Senior citizens’ medical premiums will be capped at a maximum of 200 percent higher than what younger customers pay if the regulator adopts proposals aimed at sustaining more people in health cover.

South Africa-based i3 Actuaries and Consultants hired by Insurance Regulatory Authority (IRA) over a year ago to guide in the development of medical insurance framework says insurers currently charge old people up to 600 percent more than young customers.

The consultant says the difference in premiums — mainly on account that old people are more prone to sickness and, therefore, spend more on health — is making many senior citizens drop off from medical insurance.

“To allow for cross-subsidisation between younger and older lives it is proposed that a maximum difference between the highest and lowest premium rates between lives on the same product should be introduced,” says the consultant in a proposal to IRA.

“The main aim of this regulation is to prohibit exorbitantly high premium increases for older individuals such that they are forced to lapse medical insurance coverage.”

IRA has now subjected the draft report to public review in what promises to pose a delicate balancing act between sustaining more old people in insurance covers and shielding underwriters from losses.

The consultant says the cap is expected to prompt insurers to create products with more affordable premiums for older age individuals instead of just pricing them highly.

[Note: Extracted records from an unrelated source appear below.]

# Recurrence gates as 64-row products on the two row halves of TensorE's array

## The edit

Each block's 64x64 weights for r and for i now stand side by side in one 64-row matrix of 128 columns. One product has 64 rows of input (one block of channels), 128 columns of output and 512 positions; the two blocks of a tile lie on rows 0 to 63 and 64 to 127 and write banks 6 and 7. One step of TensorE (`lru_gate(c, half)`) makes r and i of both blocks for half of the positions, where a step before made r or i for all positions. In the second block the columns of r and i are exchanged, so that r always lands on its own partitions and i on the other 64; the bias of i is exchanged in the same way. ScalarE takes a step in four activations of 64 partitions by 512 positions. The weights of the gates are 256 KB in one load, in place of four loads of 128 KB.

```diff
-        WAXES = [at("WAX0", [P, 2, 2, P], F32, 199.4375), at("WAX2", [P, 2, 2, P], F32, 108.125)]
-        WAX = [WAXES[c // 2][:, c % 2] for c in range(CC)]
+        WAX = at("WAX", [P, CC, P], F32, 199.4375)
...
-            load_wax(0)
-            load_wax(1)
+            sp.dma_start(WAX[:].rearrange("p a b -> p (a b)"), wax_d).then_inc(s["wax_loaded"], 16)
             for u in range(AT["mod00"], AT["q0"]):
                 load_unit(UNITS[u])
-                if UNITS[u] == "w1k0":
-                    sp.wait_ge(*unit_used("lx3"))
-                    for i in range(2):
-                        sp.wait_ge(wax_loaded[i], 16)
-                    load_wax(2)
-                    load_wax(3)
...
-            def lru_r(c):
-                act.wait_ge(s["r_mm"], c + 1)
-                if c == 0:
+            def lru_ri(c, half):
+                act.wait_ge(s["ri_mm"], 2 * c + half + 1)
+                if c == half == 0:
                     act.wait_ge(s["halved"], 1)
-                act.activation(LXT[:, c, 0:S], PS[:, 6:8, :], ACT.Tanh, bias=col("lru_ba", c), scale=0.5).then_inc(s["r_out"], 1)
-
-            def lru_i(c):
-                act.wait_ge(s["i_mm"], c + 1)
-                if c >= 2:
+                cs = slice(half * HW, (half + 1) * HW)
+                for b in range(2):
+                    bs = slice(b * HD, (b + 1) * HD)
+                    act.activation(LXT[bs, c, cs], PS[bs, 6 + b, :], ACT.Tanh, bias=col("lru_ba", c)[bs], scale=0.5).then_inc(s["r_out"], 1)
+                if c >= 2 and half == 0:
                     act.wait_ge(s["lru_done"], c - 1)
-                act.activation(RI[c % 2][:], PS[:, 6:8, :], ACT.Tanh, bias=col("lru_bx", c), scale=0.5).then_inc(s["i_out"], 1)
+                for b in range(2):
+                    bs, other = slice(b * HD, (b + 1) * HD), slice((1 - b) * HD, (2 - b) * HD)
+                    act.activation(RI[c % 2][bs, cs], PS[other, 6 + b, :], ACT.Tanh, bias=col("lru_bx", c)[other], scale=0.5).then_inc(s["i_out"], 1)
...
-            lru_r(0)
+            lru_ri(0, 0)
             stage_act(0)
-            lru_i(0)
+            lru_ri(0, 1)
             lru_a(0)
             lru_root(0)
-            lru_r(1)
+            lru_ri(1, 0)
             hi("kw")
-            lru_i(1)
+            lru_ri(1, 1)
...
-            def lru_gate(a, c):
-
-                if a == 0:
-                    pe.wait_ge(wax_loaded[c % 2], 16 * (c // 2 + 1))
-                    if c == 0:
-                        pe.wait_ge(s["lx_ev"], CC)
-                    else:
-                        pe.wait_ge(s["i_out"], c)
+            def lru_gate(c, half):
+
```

“If insurers are allowed to price these individuals out, it will be unfair for individuals to contribute throughout their life only to be priced out of affording insurance when they reach the age when they need it most,” says the report.

Other recommendations in the draft report include publishing insurance rates per company to discourage price undercutting and capping the period between paying the first premium and starting to enjoy the cover at not more than three months.